PROBLEM DETAILS: The lines you return should be those containing the string "dtype", taken from the data below.
------ MATERIAL PROVIDED
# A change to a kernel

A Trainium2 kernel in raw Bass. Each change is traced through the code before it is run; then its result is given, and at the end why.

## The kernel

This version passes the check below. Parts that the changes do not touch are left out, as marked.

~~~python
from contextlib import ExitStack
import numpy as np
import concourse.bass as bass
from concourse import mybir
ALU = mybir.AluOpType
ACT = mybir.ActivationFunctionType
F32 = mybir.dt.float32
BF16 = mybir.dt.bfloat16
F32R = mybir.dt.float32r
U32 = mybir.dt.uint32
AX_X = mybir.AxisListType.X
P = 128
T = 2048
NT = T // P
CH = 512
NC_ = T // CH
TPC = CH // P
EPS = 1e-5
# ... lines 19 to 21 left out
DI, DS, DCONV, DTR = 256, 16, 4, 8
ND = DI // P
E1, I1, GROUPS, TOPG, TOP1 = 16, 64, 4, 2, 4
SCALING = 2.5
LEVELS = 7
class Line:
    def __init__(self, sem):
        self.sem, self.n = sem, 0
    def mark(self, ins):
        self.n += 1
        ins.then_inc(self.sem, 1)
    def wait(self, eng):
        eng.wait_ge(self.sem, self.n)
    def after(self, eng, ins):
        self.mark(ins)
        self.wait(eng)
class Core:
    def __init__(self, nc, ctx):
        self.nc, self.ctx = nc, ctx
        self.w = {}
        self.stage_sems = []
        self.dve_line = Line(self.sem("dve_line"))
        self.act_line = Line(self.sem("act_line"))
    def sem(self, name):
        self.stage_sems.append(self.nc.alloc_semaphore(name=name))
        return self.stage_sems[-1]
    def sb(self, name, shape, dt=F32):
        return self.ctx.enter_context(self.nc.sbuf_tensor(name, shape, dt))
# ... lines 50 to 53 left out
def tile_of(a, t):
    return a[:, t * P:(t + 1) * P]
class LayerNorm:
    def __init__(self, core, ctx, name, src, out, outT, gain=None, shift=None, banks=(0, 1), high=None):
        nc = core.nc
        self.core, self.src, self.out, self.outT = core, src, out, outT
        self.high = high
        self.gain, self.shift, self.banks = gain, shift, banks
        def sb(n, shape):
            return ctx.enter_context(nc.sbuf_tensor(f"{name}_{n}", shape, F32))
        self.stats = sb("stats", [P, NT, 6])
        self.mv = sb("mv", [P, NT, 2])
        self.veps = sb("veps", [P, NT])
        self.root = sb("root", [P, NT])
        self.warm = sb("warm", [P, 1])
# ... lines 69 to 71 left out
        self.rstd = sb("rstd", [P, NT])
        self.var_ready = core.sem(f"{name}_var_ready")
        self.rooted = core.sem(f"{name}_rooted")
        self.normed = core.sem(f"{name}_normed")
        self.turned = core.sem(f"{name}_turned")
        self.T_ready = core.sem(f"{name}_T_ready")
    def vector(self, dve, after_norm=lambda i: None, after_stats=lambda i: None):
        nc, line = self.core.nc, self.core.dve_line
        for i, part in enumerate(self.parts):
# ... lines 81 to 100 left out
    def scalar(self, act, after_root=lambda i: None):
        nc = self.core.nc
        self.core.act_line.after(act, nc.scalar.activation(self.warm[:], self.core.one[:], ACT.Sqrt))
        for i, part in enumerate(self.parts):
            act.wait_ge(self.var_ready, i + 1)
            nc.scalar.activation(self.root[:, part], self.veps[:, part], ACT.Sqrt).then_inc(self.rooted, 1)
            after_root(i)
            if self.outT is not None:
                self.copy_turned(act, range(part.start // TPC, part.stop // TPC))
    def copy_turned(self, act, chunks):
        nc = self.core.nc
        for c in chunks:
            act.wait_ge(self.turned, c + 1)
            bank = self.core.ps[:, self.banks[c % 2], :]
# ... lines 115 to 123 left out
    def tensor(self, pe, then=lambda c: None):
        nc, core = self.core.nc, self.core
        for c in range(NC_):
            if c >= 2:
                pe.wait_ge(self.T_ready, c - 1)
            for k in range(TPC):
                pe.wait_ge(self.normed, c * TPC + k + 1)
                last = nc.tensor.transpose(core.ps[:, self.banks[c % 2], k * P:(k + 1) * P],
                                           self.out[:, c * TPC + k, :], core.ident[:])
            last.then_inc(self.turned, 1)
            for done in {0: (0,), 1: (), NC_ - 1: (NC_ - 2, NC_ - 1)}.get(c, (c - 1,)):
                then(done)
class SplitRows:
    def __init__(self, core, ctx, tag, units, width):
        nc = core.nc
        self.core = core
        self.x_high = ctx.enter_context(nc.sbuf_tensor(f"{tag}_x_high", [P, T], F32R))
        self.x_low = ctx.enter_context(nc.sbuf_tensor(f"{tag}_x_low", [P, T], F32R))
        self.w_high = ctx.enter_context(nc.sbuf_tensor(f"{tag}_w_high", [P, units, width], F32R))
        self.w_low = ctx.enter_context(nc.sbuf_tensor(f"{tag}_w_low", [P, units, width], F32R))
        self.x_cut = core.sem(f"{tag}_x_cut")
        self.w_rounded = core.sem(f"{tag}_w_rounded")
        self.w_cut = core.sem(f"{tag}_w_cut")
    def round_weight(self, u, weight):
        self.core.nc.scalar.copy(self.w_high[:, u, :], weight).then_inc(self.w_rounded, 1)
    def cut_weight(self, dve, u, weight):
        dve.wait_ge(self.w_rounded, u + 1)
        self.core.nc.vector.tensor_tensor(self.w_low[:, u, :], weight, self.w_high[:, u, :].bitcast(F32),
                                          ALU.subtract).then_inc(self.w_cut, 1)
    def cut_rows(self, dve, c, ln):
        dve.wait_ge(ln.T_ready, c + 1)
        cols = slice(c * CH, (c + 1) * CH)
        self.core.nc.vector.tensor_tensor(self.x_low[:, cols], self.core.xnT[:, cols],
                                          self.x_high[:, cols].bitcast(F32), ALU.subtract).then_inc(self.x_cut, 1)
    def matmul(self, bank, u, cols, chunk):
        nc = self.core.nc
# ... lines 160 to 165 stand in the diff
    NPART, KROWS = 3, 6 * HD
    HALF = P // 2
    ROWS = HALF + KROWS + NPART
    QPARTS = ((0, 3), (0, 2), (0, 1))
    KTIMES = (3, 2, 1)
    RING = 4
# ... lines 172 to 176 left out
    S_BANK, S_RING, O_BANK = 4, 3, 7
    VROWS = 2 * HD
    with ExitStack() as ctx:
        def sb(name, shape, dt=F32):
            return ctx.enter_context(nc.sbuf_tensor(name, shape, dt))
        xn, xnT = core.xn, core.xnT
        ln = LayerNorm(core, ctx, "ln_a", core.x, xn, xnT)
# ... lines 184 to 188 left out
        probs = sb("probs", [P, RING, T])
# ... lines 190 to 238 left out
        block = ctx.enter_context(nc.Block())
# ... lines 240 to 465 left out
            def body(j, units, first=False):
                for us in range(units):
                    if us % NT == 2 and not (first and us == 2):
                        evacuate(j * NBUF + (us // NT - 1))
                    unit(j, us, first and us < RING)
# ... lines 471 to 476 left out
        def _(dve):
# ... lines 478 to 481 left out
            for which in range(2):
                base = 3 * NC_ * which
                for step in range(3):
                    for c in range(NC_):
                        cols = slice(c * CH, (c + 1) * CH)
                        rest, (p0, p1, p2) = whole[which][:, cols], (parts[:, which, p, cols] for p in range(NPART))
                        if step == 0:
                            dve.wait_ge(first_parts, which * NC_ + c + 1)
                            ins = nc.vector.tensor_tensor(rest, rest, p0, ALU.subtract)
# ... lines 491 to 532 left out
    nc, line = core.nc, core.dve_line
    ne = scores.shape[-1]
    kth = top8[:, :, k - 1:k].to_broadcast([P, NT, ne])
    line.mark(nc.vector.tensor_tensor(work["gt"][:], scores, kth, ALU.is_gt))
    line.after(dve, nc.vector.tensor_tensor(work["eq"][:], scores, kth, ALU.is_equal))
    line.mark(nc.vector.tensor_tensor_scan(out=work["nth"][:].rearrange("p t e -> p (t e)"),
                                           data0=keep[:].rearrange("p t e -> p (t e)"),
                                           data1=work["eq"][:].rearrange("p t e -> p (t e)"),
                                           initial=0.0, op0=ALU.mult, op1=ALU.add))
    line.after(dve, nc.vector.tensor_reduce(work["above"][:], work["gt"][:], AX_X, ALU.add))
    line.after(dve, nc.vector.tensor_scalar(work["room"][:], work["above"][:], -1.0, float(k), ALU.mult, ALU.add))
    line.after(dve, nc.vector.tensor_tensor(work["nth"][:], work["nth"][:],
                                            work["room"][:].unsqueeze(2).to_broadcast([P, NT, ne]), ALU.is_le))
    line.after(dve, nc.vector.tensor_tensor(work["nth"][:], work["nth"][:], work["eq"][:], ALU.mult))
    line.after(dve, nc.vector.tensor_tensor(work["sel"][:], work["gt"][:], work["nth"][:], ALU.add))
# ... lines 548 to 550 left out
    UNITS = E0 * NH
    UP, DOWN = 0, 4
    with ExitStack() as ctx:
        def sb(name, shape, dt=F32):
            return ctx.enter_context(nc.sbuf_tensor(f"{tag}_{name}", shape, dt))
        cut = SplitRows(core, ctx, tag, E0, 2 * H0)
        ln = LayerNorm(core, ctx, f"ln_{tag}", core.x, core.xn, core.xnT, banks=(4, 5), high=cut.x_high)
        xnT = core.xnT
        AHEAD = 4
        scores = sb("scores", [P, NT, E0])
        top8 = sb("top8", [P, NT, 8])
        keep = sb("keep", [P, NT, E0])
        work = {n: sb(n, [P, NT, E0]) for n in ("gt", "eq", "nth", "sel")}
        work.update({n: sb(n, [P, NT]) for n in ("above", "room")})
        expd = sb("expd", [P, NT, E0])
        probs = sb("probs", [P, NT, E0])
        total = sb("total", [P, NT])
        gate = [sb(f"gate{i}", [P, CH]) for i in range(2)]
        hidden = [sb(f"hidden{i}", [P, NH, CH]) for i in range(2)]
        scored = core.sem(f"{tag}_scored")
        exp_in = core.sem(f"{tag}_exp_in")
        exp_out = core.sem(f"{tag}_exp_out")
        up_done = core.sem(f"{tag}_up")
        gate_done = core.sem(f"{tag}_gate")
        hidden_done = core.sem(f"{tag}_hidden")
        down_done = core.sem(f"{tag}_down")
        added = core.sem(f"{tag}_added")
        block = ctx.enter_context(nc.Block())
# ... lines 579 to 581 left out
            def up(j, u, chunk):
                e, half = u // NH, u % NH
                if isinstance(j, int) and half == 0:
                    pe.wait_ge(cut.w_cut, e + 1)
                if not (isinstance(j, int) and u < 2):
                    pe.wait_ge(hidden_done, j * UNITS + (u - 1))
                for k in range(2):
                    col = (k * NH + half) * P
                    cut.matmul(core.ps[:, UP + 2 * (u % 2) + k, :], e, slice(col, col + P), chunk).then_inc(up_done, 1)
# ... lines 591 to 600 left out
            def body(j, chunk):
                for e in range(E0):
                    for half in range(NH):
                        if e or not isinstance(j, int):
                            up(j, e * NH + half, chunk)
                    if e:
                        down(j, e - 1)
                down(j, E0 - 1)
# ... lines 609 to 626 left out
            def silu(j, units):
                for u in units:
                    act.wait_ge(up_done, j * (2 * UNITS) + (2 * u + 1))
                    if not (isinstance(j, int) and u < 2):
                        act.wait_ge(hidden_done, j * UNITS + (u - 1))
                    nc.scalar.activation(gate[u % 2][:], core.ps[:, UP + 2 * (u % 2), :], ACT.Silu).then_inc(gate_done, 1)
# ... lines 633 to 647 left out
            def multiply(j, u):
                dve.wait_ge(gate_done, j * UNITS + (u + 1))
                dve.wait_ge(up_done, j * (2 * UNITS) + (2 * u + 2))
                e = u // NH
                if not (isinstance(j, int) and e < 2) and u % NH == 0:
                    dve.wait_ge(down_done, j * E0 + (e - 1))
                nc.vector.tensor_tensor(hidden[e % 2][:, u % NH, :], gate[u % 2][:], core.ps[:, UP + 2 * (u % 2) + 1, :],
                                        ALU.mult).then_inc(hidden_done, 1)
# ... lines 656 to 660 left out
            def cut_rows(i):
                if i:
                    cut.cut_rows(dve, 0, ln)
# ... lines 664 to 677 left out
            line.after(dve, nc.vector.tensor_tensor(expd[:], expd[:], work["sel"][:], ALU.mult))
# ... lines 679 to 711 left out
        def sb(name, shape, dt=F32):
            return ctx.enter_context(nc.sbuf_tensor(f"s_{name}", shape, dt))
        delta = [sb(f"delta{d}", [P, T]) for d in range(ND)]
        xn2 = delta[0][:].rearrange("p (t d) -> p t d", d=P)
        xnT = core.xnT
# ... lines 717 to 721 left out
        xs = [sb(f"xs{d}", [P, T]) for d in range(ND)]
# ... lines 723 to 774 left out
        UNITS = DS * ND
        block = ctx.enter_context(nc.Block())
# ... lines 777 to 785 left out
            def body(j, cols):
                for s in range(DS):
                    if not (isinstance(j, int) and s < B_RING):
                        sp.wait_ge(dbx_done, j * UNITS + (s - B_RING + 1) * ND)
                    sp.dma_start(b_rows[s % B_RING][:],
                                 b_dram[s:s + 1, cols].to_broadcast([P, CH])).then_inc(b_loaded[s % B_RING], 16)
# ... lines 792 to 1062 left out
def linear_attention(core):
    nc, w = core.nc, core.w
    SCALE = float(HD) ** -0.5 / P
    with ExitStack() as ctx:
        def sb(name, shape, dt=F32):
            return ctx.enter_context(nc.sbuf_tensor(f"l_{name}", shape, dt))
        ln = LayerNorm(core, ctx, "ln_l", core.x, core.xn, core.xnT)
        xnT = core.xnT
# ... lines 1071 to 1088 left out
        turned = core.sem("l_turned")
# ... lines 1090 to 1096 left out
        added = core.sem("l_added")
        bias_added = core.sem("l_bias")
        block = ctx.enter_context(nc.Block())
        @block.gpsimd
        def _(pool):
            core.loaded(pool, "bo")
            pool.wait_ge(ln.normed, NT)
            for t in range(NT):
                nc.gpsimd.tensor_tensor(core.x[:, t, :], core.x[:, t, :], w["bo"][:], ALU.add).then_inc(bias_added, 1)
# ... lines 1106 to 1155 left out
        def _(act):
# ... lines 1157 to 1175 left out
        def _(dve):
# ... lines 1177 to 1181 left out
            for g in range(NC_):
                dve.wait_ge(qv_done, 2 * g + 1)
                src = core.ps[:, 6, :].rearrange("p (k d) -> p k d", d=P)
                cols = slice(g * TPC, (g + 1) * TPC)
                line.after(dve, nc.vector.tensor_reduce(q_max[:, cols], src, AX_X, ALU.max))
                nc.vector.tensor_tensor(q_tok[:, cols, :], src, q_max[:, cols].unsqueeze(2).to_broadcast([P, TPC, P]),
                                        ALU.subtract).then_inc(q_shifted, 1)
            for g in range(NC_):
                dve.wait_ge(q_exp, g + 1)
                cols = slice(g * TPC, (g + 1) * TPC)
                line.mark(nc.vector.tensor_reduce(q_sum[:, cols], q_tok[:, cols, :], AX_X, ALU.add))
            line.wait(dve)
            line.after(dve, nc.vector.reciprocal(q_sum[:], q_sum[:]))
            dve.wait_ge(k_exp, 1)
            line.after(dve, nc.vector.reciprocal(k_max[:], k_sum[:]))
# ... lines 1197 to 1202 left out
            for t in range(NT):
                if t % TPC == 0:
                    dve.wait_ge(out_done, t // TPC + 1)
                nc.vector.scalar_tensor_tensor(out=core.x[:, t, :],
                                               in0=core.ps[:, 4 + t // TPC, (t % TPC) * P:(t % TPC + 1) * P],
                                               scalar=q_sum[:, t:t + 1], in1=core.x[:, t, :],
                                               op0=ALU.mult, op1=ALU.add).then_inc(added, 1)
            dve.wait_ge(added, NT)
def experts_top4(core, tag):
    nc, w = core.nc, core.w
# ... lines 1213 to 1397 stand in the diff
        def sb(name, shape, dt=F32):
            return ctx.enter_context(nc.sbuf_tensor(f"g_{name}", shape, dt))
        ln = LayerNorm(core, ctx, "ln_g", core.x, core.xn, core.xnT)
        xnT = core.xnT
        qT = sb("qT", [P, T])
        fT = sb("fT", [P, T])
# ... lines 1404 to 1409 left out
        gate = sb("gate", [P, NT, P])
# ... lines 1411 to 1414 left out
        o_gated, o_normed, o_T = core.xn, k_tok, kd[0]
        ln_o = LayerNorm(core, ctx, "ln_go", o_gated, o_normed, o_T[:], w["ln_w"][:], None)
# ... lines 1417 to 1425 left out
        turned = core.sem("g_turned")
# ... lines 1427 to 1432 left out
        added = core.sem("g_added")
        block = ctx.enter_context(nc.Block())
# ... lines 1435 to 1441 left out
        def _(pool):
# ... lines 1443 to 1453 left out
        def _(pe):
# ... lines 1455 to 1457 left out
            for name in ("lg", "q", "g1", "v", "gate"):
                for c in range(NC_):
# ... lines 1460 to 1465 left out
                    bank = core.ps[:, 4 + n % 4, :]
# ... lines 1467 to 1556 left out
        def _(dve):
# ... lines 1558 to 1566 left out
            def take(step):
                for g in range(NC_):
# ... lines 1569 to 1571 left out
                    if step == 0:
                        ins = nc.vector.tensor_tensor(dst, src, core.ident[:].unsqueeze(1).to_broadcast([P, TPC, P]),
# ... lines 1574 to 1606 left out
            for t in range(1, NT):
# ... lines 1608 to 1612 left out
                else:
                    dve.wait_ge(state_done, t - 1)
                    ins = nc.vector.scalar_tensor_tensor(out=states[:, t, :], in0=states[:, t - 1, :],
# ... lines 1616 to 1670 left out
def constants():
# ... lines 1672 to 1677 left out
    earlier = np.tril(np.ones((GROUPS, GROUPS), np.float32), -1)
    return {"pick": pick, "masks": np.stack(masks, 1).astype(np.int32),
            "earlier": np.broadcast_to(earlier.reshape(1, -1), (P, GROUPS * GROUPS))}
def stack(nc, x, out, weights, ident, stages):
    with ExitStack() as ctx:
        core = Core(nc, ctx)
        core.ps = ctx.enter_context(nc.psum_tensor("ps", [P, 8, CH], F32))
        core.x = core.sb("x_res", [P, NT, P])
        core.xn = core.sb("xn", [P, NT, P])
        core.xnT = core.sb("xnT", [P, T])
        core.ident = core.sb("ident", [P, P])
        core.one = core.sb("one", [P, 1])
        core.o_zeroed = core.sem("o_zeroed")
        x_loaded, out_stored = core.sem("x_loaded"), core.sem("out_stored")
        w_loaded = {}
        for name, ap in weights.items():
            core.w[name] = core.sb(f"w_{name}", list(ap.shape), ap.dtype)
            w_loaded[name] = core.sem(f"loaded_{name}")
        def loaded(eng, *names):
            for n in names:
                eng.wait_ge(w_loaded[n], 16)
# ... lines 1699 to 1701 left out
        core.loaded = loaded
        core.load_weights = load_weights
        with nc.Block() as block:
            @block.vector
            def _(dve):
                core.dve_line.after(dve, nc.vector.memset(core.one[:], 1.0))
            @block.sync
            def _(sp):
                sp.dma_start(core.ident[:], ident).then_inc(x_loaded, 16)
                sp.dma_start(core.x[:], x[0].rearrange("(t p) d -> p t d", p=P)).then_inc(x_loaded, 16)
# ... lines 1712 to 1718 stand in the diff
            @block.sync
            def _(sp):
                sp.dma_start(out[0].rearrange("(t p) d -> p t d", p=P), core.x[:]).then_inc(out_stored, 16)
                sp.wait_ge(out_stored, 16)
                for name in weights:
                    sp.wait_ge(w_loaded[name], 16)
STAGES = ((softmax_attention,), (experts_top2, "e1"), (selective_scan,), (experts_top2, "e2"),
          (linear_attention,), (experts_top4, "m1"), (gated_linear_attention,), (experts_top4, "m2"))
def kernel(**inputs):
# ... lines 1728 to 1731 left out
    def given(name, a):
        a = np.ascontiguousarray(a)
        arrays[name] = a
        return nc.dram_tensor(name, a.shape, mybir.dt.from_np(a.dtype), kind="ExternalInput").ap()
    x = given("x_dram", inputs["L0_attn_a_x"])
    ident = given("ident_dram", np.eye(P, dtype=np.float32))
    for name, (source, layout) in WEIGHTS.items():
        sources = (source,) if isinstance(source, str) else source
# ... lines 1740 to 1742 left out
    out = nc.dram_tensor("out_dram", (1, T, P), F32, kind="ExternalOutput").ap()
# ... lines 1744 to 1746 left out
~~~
------------
SOLUTION:
            core.w[name] = core.sb(f"w_{name}", list(ap.shape), ap.dtype)
        return nc.dram_tensor(name, a.shape, mybir.dt.from_np(a.dtype), kind="ExternalInput").ap()
    ident = given("ident_dram", np.eye(P, dtype=np.float32))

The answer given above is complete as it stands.